Data for review: Begin

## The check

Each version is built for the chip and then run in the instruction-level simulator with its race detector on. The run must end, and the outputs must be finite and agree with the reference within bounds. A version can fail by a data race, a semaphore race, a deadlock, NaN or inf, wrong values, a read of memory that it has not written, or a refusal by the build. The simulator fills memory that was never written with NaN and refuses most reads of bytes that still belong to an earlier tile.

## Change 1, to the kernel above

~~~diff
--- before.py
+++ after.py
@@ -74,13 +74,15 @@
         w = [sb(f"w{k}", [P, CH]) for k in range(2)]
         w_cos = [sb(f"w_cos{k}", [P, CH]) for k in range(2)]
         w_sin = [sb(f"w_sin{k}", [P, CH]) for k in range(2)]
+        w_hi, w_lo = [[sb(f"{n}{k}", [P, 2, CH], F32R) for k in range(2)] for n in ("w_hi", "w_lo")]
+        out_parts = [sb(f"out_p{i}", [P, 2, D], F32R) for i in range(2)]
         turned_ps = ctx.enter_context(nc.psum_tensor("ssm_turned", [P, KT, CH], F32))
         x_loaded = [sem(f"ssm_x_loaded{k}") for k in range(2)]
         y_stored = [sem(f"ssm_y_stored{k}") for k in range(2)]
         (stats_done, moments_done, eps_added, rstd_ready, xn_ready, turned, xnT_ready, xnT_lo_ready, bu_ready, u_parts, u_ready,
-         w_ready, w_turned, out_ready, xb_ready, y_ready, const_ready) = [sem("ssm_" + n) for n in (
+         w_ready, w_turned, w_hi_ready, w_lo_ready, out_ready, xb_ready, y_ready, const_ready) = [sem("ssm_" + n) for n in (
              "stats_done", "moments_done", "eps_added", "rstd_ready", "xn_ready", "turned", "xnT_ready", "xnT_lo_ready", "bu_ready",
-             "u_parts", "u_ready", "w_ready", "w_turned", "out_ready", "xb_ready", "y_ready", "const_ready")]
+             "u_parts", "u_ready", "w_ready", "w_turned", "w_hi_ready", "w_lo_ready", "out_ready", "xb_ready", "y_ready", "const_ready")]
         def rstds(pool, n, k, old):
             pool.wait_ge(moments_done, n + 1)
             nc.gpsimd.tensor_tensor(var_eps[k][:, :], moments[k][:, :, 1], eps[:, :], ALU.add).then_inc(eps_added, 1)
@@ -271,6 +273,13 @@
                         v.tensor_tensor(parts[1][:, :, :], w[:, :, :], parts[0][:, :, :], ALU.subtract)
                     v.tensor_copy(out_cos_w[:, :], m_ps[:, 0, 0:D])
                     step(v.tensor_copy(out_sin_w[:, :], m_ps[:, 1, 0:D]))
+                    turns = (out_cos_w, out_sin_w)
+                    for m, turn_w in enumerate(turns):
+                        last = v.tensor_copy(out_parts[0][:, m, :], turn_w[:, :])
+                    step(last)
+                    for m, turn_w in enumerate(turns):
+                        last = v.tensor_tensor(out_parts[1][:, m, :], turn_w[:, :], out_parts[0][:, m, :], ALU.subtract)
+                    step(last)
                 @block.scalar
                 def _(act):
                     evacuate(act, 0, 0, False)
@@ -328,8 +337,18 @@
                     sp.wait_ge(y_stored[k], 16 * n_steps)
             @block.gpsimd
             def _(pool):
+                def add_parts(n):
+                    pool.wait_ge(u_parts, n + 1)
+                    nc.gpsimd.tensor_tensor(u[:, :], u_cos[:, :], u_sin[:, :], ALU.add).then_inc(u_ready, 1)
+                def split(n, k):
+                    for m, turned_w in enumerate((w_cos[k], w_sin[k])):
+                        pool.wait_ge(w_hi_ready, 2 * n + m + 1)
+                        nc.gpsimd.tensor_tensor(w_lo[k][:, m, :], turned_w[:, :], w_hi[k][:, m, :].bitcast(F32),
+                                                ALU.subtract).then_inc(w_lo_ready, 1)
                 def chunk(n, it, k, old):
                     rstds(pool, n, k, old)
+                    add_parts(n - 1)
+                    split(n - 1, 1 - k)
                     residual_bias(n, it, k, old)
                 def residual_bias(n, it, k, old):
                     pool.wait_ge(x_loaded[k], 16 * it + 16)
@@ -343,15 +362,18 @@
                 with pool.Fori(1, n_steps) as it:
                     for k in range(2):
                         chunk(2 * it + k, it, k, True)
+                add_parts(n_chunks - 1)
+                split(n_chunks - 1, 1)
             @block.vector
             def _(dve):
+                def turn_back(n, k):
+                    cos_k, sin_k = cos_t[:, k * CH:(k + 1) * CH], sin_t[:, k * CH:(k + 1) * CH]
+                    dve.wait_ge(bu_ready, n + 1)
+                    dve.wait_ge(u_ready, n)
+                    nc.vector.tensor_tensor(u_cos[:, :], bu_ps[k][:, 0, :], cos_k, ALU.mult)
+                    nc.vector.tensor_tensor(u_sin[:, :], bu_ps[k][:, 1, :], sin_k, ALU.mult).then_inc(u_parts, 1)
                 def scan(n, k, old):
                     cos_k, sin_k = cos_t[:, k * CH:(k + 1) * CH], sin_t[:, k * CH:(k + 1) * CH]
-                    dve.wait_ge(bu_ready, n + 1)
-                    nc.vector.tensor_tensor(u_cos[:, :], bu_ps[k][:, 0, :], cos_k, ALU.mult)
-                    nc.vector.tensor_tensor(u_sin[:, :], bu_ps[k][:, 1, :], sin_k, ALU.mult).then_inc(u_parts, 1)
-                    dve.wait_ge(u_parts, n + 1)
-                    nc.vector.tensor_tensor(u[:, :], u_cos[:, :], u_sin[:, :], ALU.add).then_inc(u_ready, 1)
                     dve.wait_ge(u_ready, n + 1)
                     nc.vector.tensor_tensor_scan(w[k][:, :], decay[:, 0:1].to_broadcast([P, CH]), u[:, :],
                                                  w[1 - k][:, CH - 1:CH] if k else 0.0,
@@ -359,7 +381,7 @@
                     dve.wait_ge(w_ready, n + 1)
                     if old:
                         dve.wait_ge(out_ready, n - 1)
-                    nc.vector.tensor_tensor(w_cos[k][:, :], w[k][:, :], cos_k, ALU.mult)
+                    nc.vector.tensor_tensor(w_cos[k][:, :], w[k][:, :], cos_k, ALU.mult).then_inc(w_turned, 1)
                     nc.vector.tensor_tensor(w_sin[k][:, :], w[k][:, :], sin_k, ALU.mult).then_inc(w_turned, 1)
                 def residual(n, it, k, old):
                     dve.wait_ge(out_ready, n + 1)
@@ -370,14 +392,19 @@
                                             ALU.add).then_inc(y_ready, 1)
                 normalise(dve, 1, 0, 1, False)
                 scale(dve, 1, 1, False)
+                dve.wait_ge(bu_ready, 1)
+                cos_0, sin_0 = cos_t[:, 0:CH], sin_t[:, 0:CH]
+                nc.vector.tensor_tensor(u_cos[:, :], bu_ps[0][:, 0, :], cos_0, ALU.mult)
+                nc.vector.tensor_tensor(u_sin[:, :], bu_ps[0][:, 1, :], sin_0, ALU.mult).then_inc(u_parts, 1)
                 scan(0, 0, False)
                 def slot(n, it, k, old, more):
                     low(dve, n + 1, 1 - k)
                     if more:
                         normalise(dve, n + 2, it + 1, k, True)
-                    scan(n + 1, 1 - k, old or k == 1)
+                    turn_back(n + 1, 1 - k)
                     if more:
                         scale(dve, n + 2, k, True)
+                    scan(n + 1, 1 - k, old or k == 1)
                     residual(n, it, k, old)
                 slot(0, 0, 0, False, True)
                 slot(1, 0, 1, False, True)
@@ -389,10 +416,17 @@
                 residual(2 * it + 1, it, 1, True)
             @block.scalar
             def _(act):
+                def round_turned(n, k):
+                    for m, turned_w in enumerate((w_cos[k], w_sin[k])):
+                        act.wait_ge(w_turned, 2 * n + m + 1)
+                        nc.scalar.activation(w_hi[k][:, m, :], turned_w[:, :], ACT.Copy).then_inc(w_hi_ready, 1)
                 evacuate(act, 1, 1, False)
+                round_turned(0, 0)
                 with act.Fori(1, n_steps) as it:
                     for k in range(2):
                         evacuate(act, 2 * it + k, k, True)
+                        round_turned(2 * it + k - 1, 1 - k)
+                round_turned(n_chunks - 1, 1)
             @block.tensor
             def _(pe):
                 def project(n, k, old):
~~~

Data for review: End
Data for review: Begin

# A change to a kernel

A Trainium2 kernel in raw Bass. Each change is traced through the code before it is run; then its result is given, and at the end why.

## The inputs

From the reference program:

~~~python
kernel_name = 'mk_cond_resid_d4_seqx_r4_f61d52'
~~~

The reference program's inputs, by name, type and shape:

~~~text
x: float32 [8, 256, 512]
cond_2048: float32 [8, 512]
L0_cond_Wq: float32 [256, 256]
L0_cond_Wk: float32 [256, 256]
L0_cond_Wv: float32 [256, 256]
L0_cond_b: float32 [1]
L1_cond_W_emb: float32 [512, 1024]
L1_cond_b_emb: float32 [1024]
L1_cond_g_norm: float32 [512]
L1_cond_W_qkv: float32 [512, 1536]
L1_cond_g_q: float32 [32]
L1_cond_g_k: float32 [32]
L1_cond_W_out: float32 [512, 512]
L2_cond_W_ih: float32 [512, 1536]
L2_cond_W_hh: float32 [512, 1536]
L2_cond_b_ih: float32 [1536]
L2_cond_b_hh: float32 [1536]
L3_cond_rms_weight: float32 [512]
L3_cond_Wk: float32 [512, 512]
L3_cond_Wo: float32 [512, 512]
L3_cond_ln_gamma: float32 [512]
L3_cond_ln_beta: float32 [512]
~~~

Data for review: End

• [Directions]:
Each line holding "with" in the records should be copied out.

• [Exercise output]:
Each version is built for the chip and then run in the instruction-level simulator with its race detector on. The run must end, and the outputs must be finite and agree with the reference within bounds. A version can fail by a data race, a semaphore race, a deadlock, NaN or inf, wrong values, a read of memory that it has not written, or a refusal by the build. The simulator fills memory that was never written with NaN and refuses most reads of bytes that still belong to an earlier tile.
                 with pool.Fori(1, n_steps) as it:
                 with act.Fori(1, n_steps) as it:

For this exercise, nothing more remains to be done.